- 4 cups oil
- 1 cup water
- 1 3/4 tablespoons butter
- 3 teaspoons sugar
- 1 teaspoon vanilla
- 1/2 teaspoon salt
- 1 cup flour, sifted
- 2 eggs
- 7 ounces dark chocolate, melted
- 1/2 cup water
- 1 cup sugar
- 4 egg whites, room temperature
- 1/2 teaspoon cream of tartar
- In a deep-sided saucepan, heat 4 cups oil to 350 degrees.
- In a separate saucepan, add water, butter, sugar, vanilla and salt. Bring to a boil, then remove from heat.

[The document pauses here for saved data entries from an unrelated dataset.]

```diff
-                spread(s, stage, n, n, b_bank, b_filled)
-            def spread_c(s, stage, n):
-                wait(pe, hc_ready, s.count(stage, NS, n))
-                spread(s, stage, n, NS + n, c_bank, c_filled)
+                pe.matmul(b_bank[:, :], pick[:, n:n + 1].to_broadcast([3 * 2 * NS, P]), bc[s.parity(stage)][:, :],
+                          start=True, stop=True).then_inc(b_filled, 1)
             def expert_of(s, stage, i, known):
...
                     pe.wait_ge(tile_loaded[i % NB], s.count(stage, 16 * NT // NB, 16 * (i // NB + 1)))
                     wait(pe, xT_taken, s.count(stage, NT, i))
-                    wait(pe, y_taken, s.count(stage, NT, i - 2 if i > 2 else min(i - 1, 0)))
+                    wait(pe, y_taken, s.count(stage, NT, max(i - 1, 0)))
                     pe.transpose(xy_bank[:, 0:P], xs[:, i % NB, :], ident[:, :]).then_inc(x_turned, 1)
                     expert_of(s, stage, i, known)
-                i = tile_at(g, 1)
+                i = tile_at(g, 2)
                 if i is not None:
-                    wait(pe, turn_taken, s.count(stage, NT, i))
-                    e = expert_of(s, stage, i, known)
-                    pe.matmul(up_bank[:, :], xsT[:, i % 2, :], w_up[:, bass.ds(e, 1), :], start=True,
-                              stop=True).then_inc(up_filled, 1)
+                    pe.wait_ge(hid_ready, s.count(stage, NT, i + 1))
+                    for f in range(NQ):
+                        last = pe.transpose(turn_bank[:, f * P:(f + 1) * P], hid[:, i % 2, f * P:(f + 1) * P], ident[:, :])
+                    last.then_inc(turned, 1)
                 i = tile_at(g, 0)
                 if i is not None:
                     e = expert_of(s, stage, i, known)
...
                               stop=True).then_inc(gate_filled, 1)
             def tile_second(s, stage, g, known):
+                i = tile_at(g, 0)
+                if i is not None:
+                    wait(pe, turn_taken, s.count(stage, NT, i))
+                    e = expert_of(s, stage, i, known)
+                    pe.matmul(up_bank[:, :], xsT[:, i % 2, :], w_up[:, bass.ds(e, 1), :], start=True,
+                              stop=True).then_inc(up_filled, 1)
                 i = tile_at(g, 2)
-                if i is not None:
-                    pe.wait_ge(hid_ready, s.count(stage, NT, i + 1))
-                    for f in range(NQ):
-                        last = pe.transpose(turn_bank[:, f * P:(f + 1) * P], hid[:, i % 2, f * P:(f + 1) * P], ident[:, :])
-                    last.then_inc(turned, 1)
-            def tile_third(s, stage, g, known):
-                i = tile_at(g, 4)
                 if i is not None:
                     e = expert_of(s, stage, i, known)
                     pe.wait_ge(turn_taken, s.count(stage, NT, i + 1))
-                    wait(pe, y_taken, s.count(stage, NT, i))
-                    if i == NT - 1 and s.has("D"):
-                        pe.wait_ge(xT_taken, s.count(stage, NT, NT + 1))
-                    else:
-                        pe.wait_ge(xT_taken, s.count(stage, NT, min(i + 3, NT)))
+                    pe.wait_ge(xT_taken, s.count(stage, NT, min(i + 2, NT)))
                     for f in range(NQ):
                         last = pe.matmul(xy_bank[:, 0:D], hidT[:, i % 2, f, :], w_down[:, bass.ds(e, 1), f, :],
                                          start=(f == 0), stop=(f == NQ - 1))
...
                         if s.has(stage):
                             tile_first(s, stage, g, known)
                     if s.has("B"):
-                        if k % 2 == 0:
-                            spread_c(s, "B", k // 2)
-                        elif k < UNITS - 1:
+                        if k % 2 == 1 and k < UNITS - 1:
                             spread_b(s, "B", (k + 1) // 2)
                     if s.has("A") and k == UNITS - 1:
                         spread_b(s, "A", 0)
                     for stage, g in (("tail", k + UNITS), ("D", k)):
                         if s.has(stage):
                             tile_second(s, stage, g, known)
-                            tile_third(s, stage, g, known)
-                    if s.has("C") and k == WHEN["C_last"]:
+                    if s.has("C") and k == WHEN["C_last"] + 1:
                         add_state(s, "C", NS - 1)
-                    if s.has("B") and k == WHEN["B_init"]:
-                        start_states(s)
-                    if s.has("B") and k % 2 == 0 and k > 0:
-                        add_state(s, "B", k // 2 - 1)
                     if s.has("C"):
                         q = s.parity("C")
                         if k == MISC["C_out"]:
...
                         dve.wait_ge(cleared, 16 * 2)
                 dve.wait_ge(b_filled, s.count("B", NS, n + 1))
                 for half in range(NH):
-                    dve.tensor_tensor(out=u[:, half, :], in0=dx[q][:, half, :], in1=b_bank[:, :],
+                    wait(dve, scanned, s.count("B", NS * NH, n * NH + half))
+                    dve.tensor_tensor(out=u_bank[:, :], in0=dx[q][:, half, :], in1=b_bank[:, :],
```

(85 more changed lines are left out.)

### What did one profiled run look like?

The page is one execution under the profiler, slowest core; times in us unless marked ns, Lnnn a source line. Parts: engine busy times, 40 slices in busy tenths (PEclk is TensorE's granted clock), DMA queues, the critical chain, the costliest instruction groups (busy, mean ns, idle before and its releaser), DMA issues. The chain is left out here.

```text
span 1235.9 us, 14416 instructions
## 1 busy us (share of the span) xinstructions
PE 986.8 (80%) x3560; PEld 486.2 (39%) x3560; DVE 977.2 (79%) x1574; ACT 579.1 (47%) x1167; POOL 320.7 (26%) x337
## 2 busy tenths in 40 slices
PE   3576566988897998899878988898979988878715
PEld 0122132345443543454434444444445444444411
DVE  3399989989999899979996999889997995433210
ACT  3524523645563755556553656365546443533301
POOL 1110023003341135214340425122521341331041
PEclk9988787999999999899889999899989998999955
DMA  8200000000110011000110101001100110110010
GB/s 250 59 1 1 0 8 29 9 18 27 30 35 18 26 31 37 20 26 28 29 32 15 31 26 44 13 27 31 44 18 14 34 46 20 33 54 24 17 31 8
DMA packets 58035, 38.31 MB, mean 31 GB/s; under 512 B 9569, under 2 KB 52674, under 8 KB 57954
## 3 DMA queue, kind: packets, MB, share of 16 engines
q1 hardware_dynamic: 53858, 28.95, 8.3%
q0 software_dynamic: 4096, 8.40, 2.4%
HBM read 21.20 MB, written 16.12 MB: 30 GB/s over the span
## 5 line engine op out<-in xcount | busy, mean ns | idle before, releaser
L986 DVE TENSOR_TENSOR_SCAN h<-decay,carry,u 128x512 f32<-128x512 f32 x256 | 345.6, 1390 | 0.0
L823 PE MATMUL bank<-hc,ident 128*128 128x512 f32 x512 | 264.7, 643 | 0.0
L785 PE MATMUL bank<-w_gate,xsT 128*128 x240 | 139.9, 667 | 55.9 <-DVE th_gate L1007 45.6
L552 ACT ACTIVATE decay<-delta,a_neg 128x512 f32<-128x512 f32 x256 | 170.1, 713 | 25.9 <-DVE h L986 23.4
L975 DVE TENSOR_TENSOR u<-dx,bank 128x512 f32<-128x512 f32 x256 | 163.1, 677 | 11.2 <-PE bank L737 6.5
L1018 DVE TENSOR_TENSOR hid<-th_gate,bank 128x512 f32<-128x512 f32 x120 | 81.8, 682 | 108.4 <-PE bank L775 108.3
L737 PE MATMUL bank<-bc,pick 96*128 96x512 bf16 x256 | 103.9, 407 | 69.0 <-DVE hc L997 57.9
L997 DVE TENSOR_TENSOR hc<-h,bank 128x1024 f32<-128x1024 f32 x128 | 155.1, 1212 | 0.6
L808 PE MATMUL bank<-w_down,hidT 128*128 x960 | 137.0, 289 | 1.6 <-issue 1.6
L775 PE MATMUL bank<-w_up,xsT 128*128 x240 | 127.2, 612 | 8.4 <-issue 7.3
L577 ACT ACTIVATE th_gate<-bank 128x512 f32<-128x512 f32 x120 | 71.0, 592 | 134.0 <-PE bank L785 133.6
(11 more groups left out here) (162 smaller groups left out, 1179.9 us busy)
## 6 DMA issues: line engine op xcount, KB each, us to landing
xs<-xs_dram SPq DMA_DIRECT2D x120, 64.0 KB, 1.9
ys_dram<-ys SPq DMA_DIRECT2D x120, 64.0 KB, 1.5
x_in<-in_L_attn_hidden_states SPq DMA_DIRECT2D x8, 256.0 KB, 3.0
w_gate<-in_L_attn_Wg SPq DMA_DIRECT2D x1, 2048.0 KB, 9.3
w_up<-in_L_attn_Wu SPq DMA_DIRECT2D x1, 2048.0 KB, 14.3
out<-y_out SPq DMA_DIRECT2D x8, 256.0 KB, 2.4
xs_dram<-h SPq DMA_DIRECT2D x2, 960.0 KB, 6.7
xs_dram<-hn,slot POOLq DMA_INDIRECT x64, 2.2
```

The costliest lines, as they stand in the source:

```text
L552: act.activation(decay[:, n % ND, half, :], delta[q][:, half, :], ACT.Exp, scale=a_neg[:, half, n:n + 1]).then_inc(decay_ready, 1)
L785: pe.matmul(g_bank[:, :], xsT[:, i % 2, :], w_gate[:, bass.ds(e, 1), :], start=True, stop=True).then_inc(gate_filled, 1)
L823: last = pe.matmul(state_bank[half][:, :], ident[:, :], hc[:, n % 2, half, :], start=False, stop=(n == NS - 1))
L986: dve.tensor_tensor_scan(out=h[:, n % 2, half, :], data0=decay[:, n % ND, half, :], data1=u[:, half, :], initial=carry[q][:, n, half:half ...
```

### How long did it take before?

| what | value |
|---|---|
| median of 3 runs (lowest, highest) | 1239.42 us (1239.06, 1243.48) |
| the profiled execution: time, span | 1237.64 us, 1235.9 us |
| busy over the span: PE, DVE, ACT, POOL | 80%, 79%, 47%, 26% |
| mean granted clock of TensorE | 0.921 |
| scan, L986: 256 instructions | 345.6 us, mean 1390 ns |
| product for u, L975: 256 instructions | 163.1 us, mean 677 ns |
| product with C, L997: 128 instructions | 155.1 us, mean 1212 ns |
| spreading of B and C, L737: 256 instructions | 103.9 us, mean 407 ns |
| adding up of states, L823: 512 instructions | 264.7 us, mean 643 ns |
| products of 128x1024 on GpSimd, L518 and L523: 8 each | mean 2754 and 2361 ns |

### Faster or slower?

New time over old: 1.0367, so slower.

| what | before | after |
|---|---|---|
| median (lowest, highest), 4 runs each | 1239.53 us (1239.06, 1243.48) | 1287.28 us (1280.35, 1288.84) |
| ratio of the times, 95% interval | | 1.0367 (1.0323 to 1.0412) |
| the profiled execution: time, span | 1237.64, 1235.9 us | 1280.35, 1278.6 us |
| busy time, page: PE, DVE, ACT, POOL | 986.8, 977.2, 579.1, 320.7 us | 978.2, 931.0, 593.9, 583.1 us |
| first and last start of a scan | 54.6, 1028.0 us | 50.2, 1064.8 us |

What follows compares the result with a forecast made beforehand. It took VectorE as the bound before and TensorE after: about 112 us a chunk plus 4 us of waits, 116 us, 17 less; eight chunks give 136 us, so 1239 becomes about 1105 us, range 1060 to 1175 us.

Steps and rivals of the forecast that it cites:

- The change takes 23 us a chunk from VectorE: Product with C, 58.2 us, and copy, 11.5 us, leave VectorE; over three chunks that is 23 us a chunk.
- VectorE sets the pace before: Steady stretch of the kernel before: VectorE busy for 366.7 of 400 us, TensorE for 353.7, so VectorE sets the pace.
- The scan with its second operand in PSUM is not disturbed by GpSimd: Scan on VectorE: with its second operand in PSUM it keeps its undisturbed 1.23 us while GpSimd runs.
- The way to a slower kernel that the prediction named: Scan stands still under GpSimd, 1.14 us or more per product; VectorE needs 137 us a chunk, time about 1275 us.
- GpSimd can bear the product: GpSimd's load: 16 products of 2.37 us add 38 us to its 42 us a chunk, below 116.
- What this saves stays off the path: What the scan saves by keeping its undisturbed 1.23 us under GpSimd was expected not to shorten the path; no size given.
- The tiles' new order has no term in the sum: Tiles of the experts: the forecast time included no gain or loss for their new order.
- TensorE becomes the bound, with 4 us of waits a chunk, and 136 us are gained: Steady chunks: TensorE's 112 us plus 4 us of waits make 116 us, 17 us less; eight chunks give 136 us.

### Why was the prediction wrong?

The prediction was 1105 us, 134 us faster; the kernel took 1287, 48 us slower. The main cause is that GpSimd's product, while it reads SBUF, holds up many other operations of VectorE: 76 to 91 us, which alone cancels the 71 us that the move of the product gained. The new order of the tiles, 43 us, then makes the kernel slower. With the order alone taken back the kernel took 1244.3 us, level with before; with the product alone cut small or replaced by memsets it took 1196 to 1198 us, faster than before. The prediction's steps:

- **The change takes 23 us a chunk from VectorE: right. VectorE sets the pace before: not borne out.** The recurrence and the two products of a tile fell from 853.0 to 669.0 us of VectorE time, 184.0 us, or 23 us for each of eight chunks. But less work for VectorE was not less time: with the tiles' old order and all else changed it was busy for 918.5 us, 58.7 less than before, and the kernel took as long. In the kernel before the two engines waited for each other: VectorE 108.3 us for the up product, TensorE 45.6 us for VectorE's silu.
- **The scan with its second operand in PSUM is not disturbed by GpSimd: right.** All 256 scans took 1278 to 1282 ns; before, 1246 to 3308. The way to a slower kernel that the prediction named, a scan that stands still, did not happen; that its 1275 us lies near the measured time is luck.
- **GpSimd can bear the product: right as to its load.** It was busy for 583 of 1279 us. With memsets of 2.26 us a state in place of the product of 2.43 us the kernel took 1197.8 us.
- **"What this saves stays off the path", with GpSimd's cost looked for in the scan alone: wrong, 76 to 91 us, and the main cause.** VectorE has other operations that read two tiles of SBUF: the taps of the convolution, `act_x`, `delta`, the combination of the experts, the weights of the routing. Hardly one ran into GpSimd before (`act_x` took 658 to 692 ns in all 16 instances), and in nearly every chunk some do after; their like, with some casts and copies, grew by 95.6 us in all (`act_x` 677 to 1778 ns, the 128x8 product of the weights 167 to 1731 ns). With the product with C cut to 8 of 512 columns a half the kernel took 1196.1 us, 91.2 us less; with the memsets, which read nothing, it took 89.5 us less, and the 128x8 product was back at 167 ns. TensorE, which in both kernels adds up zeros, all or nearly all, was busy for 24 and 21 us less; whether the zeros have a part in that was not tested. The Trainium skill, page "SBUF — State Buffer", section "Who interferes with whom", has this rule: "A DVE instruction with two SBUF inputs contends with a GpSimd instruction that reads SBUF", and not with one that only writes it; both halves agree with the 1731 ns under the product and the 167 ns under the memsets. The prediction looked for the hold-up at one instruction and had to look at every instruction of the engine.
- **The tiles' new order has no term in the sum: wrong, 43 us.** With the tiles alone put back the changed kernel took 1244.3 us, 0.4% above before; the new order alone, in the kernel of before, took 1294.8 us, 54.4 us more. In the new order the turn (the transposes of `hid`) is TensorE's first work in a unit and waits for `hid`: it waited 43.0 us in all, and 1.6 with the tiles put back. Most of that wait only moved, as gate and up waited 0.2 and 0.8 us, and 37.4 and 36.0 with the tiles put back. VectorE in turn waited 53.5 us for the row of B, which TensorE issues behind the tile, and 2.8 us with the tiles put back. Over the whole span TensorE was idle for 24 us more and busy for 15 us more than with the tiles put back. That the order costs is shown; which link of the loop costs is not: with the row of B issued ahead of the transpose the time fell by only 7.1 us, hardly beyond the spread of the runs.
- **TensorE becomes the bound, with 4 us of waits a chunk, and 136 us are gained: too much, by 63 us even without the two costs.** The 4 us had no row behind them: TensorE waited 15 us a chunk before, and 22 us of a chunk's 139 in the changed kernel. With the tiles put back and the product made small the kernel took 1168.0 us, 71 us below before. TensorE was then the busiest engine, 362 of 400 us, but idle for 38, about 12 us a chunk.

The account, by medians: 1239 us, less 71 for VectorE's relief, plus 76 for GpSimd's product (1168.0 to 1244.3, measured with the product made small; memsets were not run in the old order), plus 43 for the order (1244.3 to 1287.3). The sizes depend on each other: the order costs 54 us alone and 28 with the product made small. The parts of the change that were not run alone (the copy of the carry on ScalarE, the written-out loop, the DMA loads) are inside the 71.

- Add the flour and mix it vigorously with a wooden spoon.
- Return the pan to the heat for 2 minutes, stirring constantly, then remove from heat and let it cool for 2 minutes.
- Break the eggs into a large mixing bowl, then add the pastry mix and whisk until smooth. It should hold its shape when a finger is run through it.
- Transfer the pastry mix into a piping bag fitted with a 1/2-inch open star tip.
- Brush a slotted spoon with oil, then pipe a 1 1/2-inch spiral of pastry onto it. Lower the spoon into the hot oil and let it cook on the spoon for 3 minutes. Repeat with remaining pastry, and place churros on paper towels to drain.
- Dip the churros, flat side down, into the melted chocolate. Set aside to allow chocolate to set.
- In a saucepan, heat water and sugar to 250 degrees.
- In the bowl of a stand mixer, add the eggs and cream of tartar. Beat to firm peaks.
- With the mixer running, slowly pour the sugar syrup into the egg mixture.
- Beat on high speed until it’s light and fluffy and starting to cool.
- Transfer into a piping nozzle fitted with a 1/2-inch round tip.
- Pipe a tall cylinder of marshmallow filling onto the chocolate side of one churro, then top it with another, chocolate side down.
- Use a kitchen torch to toast the marshmallow, and sprinkle sugar on top to serve.